Canadians have the right to know that their genetic privacy is maintained, yet unfortunately most privacy laws in the country were passed before widespread genetic testing capacities had been developed, and therefore do not contain specific language about genetic information (Walker, 2017). In effect, many Canadians continue to refuse genetic testing in the course of medical care or clinical trials because of the ongoing fear that health and life insurers could use the results against them (Kondro, 2017).

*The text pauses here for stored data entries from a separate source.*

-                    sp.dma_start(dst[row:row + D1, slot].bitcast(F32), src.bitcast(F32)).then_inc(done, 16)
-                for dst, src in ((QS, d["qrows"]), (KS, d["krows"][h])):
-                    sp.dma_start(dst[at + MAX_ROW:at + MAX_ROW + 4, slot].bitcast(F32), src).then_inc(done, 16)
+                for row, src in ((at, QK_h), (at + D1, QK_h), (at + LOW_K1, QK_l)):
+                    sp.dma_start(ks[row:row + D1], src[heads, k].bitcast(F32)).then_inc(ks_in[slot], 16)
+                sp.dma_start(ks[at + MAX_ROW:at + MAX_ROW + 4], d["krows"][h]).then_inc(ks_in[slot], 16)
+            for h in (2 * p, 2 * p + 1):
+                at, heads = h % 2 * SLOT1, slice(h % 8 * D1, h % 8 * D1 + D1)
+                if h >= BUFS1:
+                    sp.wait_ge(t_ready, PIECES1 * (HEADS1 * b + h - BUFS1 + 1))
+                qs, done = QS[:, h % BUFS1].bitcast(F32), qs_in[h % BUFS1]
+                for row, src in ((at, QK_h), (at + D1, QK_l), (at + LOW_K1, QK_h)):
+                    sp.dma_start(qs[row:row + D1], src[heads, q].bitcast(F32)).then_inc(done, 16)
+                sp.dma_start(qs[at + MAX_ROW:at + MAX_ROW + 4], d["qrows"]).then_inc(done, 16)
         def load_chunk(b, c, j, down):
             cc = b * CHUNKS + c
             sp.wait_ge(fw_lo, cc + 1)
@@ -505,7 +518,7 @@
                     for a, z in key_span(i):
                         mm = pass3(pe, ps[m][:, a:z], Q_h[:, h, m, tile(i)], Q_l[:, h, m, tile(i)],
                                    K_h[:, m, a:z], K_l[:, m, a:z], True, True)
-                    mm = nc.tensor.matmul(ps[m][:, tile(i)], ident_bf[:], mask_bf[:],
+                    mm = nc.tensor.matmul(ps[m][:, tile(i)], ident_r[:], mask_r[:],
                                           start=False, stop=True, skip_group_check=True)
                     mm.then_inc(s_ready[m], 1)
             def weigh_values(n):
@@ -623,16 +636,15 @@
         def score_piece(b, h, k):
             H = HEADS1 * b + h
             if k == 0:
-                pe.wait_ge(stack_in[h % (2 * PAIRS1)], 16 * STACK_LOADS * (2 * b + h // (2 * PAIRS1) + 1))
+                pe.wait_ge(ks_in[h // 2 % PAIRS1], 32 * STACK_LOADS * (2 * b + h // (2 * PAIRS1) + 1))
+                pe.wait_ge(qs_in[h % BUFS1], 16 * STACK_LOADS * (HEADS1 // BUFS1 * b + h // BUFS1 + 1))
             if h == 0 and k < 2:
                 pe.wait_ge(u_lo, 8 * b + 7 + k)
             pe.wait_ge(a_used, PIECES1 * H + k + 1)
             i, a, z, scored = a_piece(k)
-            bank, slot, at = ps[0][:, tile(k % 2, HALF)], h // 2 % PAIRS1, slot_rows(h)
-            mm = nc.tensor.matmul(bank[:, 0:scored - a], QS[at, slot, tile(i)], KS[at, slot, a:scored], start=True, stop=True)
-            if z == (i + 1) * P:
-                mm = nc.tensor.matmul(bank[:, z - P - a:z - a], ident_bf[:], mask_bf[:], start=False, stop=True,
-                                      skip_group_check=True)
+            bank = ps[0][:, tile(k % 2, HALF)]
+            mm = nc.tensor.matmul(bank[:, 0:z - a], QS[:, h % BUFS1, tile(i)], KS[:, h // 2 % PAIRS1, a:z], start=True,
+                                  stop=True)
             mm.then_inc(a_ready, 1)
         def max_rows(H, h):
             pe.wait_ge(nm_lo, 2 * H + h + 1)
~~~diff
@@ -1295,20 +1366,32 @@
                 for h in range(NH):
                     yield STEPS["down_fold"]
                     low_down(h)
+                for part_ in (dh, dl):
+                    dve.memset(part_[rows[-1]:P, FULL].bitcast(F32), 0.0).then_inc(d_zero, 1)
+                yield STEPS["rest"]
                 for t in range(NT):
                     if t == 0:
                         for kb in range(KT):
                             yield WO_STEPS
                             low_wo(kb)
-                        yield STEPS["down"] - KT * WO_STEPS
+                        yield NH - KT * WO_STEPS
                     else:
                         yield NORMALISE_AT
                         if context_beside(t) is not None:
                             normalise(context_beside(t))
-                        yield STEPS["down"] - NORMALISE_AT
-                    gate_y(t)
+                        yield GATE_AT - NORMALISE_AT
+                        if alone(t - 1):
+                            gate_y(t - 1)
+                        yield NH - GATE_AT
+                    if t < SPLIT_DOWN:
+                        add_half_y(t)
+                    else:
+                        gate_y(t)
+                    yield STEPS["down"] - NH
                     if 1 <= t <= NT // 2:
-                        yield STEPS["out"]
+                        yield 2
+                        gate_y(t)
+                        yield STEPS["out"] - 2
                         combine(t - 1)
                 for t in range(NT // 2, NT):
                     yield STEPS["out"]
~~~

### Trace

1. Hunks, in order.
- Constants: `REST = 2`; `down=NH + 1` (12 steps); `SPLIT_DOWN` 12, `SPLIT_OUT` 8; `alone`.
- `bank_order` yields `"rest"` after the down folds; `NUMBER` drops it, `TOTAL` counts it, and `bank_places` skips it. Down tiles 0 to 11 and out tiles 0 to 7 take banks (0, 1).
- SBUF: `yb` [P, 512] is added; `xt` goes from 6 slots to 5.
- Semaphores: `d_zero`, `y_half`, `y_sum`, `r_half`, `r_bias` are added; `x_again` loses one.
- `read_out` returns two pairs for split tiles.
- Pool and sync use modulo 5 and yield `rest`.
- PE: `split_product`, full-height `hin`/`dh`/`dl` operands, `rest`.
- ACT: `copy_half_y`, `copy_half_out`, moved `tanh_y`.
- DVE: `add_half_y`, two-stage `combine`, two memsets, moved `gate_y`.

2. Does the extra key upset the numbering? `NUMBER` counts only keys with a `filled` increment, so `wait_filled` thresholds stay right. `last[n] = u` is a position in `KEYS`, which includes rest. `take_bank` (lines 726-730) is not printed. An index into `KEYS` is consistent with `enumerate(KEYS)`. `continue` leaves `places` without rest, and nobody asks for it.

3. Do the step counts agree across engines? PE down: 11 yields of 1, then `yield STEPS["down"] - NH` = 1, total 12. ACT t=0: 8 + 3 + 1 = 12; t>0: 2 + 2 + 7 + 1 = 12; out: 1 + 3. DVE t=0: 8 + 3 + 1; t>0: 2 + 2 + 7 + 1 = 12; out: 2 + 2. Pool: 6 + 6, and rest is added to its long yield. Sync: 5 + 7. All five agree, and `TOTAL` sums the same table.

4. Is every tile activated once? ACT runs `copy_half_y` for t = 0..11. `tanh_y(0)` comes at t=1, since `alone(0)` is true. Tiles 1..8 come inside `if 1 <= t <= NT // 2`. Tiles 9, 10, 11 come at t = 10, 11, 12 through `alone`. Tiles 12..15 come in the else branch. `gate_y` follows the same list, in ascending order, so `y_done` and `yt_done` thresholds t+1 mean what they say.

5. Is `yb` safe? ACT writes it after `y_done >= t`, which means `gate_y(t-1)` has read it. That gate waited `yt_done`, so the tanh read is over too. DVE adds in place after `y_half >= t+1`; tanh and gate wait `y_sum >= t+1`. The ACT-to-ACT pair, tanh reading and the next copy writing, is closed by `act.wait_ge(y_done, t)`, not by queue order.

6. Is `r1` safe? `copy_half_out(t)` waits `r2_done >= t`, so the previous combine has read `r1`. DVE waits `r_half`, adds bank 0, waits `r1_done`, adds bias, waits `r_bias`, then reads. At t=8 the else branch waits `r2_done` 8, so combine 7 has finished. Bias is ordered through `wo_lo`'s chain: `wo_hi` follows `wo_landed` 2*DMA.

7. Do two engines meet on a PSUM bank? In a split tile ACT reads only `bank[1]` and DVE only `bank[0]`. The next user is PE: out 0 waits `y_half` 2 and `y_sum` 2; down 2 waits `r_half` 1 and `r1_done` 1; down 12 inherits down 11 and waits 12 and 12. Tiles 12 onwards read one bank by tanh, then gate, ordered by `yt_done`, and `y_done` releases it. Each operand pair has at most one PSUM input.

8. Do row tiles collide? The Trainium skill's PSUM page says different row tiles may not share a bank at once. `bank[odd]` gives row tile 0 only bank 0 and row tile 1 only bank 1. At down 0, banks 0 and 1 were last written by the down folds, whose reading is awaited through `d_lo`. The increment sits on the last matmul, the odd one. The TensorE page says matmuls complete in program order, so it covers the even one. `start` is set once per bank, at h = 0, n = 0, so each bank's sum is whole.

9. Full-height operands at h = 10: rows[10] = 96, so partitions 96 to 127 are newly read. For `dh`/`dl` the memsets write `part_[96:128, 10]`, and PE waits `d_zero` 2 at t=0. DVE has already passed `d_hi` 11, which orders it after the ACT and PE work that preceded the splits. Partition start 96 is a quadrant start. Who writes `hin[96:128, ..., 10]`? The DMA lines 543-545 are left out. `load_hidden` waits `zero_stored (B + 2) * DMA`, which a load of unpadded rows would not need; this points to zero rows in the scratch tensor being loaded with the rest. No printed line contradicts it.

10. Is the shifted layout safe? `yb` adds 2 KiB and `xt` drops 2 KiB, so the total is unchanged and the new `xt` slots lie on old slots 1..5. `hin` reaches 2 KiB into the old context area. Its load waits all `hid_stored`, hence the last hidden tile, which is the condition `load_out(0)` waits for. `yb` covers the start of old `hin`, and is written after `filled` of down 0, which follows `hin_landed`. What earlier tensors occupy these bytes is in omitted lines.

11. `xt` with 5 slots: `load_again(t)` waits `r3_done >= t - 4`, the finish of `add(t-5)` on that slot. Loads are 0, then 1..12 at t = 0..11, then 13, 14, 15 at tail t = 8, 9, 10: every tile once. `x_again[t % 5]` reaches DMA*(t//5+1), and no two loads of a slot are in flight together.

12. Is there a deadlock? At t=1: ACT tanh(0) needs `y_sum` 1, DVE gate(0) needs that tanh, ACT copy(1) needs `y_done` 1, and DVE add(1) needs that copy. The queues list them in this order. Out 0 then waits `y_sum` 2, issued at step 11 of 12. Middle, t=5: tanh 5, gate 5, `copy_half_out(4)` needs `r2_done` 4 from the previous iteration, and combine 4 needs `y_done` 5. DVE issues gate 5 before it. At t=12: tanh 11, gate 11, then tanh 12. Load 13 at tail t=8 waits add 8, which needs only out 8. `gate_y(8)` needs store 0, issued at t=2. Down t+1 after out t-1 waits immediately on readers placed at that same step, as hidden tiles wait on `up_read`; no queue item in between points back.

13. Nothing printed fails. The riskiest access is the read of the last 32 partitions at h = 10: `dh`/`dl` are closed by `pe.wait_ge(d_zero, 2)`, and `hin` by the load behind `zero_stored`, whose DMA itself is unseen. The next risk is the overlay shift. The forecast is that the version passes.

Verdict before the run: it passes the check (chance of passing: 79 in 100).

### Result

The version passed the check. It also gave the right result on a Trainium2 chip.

The protection of a person’s genetic information has become increasingly urgent within the last decade. Taken together, we see how laws which secure and protect genetic privacy must be advanced in Canada. Although the long-term legal and ethical consequences of genetic testing for insurance contracts, employment matters, and preventative treatment and medicine are not fully known, the concern of genetic privacy and discrimination should remain paramount. It is unfair and unjust to use genetic information to determine which individuals will be insured or employed, and to assume that one’s DNA will inevitably result in a disorder or disease - the probabilities could be faulty, misleading, and perhaps speculative at best. As genetic testing becomes more commonplace, it is critical that Canada upholds laws which protects genetic test information for the benefit of all Canadians.
Adhopia, V. (2017). “Genetic anti-discrimination law protects patient privacy without sacrificing research.” CBC News. March 10. Available at: http://www.cbc.ca/news/health/genetic-discrimination-patients-1.4018332.
Canadian Coalition for Genetic Fairness (CCFG) (n.d.). “About Genetic Discrimination.” CCFG. Available at: http://ccgf-cceg.ca/en/about-genetic-discrimination/.
Kondro, W. (2017). “Canada’s new genetic privacy law is causing huge headaches for Justin Trudeau.” American Association for the Advancement of Science. March 10. Available at: http://www.sciencemag.org/news/2017/03/canada-s-new-genetic-privacy-law-causing-huge-headaches-justin-trudeau.
Office of the Privacy Commissioner of Canada (2017). “Direct-to-Consumer Genetic Testing and Privacy.” Office of the Privacy Commissioner of Canada. February 16. Available at: https://www.priv.gc.ca/en/privacy-topics/health-genetic-and-other-body-information/02_05_d_69_gen/.
Walker, J. (2014). “Genetic Discrimination and Canadian Law.” Library of Parliament, Ottawa: Legal and Social Affairs Division. Pp. 1-10.